-- Opening Marker --
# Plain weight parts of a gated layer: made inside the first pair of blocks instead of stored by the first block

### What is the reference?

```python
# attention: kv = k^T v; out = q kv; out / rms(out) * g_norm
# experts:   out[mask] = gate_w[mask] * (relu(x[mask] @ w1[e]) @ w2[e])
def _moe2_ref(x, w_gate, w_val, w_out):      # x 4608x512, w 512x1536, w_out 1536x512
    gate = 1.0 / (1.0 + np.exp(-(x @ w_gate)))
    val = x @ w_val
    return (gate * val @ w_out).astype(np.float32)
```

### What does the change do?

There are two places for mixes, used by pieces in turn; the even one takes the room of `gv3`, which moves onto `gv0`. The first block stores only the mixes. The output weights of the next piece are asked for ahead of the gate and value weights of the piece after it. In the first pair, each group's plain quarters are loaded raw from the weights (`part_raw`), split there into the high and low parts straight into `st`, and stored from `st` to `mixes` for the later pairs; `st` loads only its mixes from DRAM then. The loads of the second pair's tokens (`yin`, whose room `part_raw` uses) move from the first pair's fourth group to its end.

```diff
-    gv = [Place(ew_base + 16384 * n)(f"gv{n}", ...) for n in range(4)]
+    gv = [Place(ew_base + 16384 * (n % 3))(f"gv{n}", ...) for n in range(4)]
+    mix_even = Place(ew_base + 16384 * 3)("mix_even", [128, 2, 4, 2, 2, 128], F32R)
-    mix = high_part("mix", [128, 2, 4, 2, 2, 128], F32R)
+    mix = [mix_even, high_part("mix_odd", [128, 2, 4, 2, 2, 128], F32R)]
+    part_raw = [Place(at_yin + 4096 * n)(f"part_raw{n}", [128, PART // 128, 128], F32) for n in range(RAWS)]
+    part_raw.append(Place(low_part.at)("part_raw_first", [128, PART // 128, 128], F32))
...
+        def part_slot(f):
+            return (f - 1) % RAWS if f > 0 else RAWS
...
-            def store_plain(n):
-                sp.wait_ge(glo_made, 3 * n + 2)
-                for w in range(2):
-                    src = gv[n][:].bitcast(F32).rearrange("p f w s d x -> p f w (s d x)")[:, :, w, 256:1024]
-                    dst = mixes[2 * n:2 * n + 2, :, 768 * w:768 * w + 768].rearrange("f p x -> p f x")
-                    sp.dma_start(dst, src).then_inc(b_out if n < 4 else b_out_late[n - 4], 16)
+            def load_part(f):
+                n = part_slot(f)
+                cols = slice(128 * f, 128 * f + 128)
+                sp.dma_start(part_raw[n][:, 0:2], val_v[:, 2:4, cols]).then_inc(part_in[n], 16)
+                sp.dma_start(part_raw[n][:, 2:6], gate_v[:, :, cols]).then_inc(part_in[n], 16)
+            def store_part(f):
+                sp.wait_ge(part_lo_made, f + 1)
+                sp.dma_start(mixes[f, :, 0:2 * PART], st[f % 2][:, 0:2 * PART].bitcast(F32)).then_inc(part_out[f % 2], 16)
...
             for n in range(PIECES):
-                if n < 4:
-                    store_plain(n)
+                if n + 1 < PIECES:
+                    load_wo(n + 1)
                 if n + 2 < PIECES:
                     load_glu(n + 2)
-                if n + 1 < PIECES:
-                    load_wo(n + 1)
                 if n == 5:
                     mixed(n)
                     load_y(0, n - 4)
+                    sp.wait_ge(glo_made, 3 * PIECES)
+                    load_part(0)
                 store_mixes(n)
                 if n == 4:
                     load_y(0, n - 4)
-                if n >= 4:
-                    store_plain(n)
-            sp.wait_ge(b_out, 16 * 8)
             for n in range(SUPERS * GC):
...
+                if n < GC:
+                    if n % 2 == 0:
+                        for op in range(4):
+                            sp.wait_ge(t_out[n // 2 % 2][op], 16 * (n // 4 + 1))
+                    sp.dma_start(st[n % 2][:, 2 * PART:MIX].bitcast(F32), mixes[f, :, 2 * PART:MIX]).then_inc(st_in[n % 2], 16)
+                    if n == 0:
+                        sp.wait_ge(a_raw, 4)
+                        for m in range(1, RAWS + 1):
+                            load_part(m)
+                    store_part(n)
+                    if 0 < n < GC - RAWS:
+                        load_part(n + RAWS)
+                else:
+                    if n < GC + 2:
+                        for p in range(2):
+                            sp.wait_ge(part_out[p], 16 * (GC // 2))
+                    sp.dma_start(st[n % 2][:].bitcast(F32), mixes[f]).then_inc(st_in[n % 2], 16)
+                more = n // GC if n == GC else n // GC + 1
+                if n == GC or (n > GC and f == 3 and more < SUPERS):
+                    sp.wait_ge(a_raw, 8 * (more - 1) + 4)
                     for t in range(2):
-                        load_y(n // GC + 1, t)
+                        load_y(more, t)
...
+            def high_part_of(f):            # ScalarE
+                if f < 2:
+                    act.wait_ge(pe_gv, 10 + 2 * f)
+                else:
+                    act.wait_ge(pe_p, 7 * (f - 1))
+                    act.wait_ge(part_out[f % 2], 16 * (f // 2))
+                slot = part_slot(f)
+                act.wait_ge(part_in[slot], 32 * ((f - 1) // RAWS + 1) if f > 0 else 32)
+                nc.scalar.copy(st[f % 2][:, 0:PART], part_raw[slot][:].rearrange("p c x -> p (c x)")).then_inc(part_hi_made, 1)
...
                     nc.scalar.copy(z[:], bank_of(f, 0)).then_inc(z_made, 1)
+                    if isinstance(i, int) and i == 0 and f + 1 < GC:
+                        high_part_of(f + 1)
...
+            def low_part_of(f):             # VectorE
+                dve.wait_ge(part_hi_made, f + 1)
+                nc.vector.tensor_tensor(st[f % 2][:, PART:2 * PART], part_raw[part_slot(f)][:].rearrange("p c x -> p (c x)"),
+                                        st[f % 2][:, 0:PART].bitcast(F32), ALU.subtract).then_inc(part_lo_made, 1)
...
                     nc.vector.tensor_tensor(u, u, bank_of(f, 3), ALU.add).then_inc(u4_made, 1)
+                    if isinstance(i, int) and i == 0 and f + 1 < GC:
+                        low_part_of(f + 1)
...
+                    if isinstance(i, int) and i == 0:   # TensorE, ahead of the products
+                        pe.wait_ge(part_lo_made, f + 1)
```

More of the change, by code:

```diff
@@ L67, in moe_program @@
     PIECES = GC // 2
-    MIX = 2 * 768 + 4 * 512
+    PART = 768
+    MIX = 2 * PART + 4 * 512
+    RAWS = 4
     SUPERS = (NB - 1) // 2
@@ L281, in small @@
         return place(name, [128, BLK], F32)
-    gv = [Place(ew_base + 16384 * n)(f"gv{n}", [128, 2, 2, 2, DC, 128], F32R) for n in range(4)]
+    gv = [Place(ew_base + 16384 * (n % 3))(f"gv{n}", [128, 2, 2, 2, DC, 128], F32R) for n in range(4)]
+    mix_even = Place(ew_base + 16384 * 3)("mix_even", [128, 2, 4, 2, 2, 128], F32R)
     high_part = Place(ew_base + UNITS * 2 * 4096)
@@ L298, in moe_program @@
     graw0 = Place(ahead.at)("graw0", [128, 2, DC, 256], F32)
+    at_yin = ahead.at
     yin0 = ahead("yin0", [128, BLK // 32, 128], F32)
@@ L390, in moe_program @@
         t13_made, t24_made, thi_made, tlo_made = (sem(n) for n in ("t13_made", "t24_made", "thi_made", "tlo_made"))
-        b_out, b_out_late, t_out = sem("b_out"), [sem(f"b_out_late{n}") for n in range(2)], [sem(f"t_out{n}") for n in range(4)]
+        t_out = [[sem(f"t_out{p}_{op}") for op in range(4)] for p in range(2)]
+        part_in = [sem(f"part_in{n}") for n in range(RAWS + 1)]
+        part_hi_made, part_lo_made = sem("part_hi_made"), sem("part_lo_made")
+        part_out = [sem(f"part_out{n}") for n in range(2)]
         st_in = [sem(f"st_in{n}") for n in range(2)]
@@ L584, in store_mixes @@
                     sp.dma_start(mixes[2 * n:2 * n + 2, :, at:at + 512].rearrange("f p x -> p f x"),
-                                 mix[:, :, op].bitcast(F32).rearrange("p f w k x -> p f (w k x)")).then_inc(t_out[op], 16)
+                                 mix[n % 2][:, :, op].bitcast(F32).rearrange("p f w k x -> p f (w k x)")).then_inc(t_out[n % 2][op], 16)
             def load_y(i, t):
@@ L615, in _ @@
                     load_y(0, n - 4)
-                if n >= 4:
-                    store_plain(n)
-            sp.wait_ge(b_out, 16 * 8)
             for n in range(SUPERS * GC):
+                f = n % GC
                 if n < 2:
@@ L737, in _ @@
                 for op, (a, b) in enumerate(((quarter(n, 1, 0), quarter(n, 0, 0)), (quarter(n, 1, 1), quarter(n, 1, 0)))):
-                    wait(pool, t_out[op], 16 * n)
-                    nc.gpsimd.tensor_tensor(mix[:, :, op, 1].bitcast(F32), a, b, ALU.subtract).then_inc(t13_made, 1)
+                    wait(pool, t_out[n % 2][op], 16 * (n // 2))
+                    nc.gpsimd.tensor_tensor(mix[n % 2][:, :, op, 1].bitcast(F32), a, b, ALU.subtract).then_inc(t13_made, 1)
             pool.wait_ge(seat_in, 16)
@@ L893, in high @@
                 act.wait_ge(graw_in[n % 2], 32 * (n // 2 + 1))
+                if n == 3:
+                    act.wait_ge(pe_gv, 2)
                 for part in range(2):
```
-- Closing Marker --
*EXERCISE DETAILS*
For each line above that contains the word "What", give the line as it is written.

*ANSWER TO THIS EXERCISE*
### What is the reference?
### What does the change do?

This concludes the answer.